It's difficult to imagine anyone arguing against Star Trek: Picard in its current form. Patrick Stewart is unquestionably the most famous actor to have played a Star Trek lead, and his standing as a cinematic pater familias to multiple generations is unshakeable.
Jean-Luc Picard is Star Trek's patron saint, with minor flaws that only serve to make space heroes cooler space heroes: masculine isolation, trauma from that badass adventure, and dislike of children. Certainly, let's make a show about him!
But, after two seasons of Picard, the luster has worn off. Picard has followed a pattern of starting strong and fizzling explosively to nothing by the end of the story so closely that an obvious final-season concept — Next Generation cast reunion! — feels like a desperate last-ditch attempt to be remembered fondly.

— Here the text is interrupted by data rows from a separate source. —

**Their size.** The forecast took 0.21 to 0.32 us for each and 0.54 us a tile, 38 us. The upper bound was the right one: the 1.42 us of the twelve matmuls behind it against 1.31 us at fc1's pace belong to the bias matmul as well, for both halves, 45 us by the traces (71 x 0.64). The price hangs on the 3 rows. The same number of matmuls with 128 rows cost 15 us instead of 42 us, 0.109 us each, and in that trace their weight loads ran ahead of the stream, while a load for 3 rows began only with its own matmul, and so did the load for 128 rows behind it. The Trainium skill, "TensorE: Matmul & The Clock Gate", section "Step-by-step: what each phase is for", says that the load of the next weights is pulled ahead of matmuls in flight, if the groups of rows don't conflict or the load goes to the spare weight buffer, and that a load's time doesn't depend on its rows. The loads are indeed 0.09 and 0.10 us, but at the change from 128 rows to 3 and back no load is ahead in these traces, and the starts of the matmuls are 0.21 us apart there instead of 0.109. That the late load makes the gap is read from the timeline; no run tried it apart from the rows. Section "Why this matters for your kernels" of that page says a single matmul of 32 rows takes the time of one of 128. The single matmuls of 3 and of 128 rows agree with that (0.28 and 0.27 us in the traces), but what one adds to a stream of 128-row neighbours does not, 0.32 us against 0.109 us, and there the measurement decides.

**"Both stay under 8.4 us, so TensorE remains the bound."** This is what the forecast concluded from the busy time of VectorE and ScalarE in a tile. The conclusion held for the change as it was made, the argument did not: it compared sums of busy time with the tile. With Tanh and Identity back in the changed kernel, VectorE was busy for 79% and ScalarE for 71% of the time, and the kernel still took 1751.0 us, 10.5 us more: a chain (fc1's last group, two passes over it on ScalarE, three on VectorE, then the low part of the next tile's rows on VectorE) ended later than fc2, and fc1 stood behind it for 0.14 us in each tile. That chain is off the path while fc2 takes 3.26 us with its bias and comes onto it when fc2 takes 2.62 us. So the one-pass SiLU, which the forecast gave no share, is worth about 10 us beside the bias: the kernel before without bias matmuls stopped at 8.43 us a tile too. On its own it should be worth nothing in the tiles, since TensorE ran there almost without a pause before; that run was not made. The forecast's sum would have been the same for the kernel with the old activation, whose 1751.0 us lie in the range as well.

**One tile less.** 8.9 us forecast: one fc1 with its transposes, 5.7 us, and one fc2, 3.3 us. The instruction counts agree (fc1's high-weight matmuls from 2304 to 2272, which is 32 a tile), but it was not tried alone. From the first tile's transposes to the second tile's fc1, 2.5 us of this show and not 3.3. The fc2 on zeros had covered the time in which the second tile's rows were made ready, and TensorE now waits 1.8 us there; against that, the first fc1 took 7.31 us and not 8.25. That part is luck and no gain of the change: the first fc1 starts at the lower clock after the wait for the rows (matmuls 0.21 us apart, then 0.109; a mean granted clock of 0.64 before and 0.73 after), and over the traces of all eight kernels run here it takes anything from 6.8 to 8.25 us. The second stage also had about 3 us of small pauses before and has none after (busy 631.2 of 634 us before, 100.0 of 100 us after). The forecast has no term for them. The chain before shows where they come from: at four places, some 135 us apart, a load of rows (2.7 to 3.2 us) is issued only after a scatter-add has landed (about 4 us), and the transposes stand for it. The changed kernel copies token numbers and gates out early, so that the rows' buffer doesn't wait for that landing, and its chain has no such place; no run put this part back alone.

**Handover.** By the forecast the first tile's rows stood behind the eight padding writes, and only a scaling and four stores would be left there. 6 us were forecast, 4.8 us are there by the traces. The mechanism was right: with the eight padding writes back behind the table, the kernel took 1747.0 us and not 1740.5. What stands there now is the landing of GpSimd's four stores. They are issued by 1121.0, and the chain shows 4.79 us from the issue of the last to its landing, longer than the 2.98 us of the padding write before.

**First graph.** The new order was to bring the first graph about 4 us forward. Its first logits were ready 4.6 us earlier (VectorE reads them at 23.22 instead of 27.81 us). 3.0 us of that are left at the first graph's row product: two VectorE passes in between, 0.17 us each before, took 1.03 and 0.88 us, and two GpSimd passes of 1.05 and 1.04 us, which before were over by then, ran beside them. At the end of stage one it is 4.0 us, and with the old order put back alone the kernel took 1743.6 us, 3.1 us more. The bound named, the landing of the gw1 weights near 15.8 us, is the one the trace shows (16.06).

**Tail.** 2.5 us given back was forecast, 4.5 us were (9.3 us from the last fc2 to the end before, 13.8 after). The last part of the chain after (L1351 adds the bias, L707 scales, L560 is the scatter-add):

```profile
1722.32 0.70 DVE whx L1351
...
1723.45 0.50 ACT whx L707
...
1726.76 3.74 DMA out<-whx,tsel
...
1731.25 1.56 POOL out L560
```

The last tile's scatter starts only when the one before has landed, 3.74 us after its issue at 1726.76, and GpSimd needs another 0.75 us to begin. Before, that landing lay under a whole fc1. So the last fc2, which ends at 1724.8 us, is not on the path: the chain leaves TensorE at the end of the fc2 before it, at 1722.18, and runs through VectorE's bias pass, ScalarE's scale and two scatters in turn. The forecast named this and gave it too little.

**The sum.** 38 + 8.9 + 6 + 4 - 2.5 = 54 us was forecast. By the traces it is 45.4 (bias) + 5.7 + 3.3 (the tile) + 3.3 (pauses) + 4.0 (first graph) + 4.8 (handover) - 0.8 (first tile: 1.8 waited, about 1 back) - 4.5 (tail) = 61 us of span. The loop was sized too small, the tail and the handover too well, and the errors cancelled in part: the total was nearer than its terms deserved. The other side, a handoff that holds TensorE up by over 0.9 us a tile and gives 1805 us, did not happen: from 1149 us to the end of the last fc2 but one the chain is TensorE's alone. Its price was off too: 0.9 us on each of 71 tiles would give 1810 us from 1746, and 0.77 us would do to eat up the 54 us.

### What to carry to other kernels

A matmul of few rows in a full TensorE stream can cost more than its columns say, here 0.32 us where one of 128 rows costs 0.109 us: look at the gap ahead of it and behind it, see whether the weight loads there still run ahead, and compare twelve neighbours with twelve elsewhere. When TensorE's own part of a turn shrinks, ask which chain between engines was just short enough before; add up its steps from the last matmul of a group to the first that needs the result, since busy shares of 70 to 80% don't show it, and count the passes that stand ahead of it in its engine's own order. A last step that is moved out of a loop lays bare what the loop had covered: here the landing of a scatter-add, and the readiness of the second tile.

Nonetheless, in this season's third episode, “Seventeen Seconds,” Picard hints at the series' future. Picard season 3 is about remembering all of 1990s Trek, not just Admiral Jean-Luc Picard, and it just might be the show's saving grace.
Picard has used elements from Star Trek: Voyager since its first season, most notably Jeri Ryan's former Borg drone Seven of Nine, the only other known person to survive assimilation into the Borg collective. For decades, Star Trek fans had speculated about this connection.
With “Seventeen Seconds,” Picard reintroduced Klingon officer Worf. Worf, after all, had a significant life as a character after The Next Generation, becoming more central to Star Trek canon in Star Trek: Deep Space Nine than he was on TNG: a major player in the Federation's war against the Founders' forces, and a step away from becoming the undisputed ruler of the Klingon empire.
In episode 3 of Picard Season 3, Worf and his Starfleet intelligence officer Raffi interrogate a prisoner responsible for a recent explosion, the prisoner becomes increasingly agitated, both mentally and physically.
Raffi assumes he is in drug withdrawal, but Worf calmly asks him when he last communed with the Great Link. He casually mentions Odo, the shapeshifting constable of Federation space station Deep Space 9.
Reader, I must confess that I gasped. Picard's main antagonists appear to be the same as those in 1993's Star Trek: Deep Space Nine: the shapeshifting Founders, or Changelings, who were all involved in the Dominion War.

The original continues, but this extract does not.